Effective and economic methods of converting chemical energy into electricity or vice versa (i.e., through the use of fuel cells) must be developed to aid in the transition to renewable energy sources. One of the major barriers in the commercialization of fuel cells is the disparity in speed and efficiency between the two fuel cell reactions: the hydrogen oxidation reaction (HOR) and the oxygen reduction reaction (ORR) of which the latter is orders of magnitude slower.¹ Mesoporous Pt prepared by electrodeposition has been shown to have increased activity towards the ORR than the industry standard Pt nanoparticles (NPs) supported on carbon.² Platinum based catalysts, however, lack long term stability under acidic fuel cell conditions. One method that has been found to mitigate the long-term loss of Pt catalyst stability and activity is coating platinum with nanoscale thin films of niobium oxide.³ In this work, niobium oxide was investigated as a stabilizing coating for mesoporous Pt NP catalysts.
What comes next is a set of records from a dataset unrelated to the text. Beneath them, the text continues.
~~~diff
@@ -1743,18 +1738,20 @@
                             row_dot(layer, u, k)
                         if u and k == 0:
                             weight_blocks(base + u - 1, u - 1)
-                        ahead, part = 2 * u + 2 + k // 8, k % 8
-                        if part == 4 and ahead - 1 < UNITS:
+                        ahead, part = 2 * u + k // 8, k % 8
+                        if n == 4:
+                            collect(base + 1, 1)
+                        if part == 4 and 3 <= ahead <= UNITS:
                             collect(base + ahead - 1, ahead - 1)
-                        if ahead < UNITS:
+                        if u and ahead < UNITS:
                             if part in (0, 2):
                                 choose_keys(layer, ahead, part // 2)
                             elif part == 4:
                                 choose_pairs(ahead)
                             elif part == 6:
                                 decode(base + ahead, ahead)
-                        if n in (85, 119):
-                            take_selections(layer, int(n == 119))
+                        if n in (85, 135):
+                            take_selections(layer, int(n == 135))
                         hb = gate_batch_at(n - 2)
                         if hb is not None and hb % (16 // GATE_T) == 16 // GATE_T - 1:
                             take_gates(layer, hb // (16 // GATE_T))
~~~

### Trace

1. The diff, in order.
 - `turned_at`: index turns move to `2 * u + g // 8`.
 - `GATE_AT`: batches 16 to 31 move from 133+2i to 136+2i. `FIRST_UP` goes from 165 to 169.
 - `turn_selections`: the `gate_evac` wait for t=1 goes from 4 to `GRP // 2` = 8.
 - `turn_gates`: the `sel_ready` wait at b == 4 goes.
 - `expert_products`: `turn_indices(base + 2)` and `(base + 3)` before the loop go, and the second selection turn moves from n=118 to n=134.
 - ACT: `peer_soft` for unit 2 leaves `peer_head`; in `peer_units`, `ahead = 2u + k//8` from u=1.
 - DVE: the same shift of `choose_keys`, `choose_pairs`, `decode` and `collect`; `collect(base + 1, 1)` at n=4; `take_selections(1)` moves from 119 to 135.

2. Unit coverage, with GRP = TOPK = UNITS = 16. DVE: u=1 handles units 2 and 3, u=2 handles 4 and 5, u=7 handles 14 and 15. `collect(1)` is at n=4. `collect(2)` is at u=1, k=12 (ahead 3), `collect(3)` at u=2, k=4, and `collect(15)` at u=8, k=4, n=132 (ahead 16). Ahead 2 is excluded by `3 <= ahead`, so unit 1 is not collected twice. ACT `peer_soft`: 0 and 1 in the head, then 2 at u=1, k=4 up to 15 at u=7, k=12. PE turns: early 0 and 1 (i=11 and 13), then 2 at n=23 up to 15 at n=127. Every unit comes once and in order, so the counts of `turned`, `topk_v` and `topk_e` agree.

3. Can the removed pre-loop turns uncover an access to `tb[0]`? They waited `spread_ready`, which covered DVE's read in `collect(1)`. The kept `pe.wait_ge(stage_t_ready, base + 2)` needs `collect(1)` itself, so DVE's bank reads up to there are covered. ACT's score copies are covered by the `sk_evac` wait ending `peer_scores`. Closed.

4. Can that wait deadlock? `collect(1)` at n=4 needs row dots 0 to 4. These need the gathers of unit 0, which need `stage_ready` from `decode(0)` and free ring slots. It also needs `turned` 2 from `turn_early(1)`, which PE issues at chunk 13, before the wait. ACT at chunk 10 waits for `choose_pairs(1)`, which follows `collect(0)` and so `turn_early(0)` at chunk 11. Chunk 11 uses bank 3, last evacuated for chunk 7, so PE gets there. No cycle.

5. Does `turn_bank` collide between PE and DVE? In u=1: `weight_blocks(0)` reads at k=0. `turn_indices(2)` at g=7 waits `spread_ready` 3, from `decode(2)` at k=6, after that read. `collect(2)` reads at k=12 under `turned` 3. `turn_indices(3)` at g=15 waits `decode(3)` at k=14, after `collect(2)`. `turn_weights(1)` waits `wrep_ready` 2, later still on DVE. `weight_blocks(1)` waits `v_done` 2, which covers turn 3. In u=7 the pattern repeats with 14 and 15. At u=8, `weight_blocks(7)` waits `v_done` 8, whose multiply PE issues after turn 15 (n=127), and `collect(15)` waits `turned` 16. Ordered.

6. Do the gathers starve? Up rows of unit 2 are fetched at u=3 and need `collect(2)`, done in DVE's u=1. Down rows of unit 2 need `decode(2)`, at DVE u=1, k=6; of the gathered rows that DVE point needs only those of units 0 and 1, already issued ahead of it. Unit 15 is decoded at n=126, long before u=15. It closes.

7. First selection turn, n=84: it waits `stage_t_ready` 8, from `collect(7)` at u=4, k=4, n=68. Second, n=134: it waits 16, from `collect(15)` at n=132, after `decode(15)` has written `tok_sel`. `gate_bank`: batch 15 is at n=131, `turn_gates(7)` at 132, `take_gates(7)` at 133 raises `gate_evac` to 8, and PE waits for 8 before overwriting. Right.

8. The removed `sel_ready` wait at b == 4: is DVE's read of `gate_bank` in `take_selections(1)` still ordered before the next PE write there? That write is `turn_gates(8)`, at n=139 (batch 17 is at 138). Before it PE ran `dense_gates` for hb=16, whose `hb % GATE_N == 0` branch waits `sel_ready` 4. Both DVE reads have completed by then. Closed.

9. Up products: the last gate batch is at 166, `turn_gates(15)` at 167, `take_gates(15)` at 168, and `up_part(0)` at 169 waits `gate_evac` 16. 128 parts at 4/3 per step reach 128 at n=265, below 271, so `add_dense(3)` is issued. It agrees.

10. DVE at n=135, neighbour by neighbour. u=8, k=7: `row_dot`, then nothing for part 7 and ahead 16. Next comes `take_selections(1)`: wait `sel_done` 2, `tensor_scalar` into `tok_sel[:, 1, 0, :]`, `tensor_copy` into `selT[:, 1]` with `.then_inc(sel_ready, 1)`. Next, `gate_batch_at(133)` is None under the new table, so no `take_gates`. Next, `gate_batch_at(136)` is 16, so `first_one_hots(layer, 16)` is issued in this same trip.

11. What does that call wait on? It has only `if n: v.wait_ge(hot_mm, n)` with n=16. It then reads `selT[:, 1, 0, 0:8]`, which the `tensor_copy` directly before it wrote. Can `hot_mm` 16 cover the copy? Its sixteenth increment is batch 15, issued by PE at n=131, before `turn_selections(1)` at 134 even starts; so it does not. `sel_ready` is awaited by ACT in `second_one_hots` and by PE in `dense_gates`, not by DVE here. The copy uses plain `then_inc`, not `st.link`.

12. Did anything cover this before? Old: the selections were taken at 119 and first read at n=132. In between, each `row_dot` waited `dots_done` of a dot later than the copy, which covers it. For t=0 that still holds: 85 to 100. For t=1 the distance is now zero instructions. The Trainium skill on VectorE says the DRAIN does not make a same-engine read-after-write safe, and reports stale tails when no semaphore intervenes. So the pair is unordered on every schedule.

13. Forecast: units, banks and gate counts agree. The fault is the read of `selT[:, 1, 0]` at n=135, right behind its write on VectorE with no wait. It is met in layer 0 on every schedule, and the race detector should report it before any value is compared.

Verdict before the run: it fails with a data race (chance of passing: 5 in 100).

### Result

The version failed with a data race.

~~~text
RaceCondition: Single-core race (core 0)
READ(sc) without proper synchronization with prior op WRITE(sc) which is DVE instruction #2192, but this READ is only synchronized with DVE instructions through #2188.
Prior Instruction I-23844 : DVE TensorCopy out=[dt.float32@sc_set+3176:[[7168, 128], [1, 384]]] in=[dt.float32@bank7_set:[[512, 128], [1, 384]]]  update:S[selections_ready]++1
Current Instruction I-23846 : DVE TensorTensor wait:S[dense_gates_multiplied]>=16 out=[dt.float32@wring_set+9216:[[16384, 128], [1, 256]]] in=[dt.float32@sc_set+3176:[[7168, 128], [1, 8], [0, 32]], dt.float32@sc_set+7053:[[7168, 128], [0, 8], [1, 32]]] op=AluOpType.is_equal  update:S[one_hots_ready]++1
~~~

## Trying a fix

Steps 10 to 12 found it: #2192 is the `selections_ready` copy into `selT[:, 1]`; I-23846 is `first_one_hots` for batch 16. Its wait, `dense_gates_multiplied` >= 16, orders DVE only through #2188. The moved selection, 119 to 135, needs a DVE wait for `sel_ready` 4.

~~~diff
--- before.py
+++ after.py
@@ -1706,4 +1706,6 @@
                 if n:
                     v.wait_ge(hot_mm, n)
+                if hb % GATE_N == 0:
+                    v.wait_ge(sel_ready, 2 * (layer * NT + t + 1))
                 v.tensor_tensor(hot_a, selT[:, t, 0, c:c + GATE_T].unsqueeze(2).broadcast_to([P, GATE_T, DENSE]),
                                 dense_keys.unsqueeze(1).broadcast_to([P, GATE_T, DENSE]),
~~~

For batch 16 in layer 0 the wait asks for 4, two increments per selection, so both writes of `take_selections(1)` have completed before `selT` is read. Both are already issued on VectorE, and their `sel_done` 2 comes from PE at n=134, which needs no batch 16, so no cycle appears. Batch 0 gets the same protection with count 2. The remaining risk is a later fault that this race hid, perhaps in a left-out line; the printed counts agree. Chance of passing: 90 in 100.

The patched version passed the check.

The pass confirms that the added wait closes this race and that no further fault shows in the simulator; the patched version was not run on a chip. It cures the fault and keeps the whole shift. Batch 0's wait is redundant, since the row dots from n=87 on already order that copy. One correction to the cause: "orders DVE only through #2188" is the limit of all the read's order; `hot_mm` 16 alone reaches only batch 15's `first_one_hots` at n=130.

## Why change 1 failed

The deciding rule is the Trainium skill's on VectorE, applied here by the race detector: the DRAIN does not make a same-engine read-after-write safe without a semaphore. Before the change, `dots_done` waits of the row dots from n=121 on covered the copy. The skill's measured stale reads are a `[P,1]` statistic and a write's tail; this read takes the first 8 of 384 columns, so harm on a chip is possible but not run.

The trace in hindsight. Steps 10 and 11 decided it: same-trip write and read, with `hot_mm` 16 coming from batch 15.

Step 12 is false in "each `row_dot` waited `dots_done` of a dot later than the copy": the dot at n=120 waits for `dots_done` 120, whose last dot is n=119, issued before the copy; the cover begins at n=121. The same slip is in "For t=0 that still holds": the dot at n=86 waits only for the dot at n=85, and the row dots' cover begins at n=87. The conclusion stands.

Mesoporous Pt NPs were synthesized via electrodeposition to form ~50 nm diameter NPs. The Pt NPs were then coated with niobium oxide films with a varying nanoscale thickness that ranged from 3 to 50 nm. The niobium oxide films were fabricated using atomic layer deposition (ALD) or electrodeposition.^3,4 Scanning electron microscopy and transmission electron tomography were used to evaluate the porosity and surface morphology of the Pt NPs before and after coating with niobium oxide. X-ray photoelectron spectroscopy and energy dispersive X-ray spectroscopy were used to confirm the presence and composition of the niobium oxide films. Electrochemical characterization by cyclic voltammetry and electrochemical impedance spectroscopy under acidic conditions was used to determine an optimal thickness of the niobium oxide film that stabilizes the size and morphology of the Pt NPs while maintaining catalyst activity. The Pt NPs coated with <10-nm thick niobium oxide films were observed to have an increased long-term performance in comparison to their uncoated counterparts. Stabilizing NP catalysts for improving their long-term activity is a vital step towards creating affordable alternatives to fossil fuels by maximizing renewable energy resources.
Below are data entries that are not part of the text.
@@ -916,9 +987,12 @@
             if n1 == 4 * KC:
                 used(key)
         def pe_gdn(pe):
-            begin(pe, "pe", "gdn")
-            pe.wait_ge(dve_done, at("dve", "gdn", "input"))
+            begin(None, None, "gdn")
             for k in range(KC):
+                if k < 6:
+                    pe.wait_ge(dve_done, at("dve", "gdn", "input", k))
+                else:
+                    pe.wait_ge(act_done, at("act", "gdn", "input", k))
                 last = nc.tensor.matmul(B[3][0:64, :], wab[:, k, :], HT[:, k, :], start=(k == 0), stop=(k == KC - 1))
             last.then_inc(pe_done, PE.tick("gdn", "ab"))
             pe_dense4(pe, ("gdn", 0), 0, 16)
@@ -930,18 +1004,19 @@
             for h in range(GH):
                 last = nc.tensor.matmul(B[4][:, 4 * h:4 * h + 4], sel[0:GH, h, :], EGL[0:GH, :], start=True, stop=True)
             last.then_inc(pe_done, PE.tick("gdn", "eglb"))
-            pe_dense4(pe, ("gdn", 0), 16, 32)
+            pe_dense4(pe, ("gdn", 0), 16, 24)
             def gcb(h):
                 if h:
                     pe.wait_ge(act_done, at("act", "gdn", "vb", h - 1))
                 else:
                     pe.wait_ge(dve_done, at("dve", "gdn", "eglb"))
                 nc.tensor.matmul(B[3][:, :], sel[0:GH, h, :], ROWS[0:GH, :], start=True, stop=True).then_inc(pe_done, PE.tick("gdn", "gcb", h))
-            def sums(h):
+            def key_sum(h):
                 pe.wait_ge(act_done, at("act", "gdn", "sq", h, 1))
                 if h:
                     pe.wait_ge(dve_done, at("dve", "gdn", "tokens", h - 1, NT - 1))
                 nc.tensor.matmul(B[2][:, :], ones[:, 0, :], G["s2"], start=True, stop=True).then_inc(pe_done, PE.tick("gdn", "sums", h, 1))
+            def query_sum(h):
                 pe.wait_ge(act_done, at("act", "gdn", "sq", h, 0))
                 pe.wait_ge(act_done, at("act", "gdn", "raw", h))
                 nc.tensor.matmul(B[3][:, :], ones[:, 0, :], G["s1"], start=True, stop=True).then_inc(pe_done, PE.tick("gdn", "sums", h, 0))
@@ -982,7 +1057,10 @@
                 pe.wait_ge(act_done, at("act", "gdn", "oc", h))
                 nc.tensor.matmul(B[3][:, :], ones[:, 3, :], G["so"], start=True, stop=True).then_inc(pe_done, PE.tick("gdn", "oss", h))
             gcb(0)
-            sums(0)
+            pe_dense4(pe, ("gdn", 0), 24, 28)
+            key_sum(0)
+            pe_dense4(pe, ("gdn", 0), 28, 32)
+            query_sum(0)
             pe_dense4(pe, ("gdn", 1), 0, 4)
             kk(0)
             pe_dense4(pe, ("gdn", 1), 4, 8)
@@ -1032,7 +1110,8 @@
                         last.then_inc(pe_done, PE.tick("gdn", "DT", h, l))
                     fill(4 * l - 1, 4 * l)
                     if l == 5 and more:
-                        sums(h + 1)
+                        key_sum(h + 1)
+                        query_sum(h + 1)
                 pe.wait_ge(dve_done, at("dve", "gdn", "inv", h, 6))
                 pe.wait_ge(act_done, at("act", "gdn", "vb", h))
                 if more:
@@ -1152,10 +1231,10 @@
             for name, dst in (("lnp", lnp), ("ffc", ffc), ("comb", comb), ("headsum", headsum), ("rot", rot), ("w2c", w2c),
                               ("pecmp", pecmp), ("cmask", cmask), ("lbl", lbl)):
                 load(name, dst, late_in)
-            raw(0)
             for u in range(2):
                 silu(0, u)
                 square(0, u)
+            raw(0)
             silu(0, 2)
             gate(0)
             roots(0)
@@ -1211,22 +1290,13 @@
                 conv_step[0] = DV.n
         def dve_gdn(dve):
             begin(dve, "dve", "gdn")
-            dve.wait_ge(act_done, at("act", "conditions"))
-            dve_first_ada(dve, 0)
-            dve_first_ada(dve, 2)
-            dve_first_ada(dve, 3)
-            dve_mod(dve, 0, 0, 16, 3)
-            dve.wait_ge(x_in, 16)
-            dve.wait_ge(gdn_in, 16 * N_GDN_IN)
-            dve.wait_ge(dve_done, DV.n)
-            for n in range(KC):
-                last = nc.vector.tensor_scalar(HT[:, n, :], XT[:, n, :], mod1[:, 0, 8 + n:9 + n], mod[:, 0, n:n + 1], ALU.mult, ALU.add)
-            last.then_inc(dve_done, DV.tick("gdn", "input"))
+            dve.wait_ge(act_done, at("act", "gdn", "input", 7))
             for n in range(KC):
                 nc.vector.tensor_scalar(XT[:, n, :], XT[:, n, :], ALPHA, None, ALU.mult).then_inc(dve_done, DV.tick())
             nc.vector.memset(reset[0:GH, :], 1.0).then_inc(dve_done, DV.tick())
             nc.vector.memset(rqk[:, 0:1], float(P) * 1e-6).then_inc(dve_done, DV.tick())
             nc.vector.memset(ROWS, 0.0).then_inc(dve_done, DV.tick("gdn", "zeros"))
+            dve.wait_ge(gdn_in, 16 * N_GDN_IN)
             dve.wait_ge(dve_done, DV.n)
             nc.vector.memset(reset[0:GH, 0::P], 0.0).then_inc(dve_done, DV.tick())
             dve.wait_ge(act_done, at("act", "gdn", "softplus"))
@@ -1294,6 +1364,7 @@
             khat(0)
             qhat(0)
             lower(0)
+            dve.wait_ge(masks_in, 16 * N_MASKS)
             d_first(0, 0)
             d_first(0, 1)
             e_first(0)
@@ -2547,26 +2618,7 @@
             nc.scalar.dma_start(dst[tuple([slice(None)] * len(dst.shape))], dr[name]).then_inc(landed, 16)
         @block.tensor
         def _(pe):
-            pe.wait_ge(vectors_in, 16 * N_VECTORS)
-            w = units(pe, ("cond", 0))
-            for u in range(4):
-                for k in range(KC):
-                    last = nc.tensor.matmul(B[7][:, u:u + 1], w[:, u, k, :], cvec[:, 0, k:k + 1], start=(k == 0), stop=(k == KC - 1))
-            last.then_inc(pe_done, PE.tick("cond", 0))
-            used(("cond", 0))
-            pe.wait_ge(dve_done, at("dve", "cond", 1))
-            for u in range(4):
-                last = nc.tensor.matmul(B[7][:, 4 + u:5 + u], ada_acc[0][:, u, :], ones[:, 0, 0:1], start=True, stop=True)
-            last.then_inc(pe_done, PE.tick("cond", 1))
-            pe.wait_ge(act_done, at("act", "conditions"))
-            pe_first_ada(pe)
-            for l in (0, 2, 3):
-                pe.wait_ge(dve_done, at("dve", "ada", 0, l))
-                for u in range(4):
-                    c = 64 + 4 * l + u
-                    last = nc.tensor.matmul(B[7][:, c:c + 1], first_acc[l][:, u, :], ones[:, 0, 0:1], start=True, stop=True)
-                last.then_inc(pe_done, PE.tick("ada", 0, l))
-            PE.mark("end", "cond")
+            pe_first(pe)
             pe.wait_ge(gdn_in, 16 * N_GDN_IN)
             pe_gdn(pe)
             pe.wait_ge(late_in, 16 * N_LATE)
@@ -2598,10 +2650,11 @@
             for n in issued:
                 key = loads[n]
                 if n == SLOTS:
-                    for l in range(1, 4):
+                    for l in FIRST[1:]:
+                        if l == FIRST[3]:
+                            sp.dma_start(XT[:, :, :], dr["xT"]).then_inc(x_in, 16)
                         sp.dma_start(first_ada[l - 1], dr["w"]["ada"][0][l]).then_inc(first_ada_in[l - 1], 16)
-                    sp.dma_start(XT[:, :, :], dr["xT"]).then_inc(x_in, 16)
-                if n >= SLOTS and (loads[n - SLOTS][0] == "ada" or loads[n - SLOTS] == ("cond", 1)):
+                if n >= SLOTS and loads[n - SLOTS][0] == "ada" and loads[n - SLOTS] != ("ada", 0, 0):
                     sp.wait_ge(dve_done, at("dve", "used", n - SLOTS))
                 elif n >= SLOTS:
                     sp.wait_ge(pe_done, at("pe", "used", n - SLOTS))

1. Debe, M. K. Electrocatalyst Approaches and Challenges for Automotive Fuel Cells. Nature 2012, 486, 43–51.
2. Paul, M. T. Y.; Gates, B. D. Mesoporous Platinum Prepared by Electrodeposition for Ultralow Loading Proton Exchange Membrane Fuel Cells. Sci. Rep. 2019, 9, 4161.
3. Eastcott, J.; Gates, B. D. Nanoscale Thin Films of Niobium Oxide on Platinum Surfaces: Creating a Platform for Optimizing Material Composition and Electrochemical Stability. Can. J. Chem. 2017, 96, 260–266.
4. Zhitomirsky, I. Electrolytic Deposition of Niobium Oxide Films. Mater. Lett. 1998, 35, 188–193.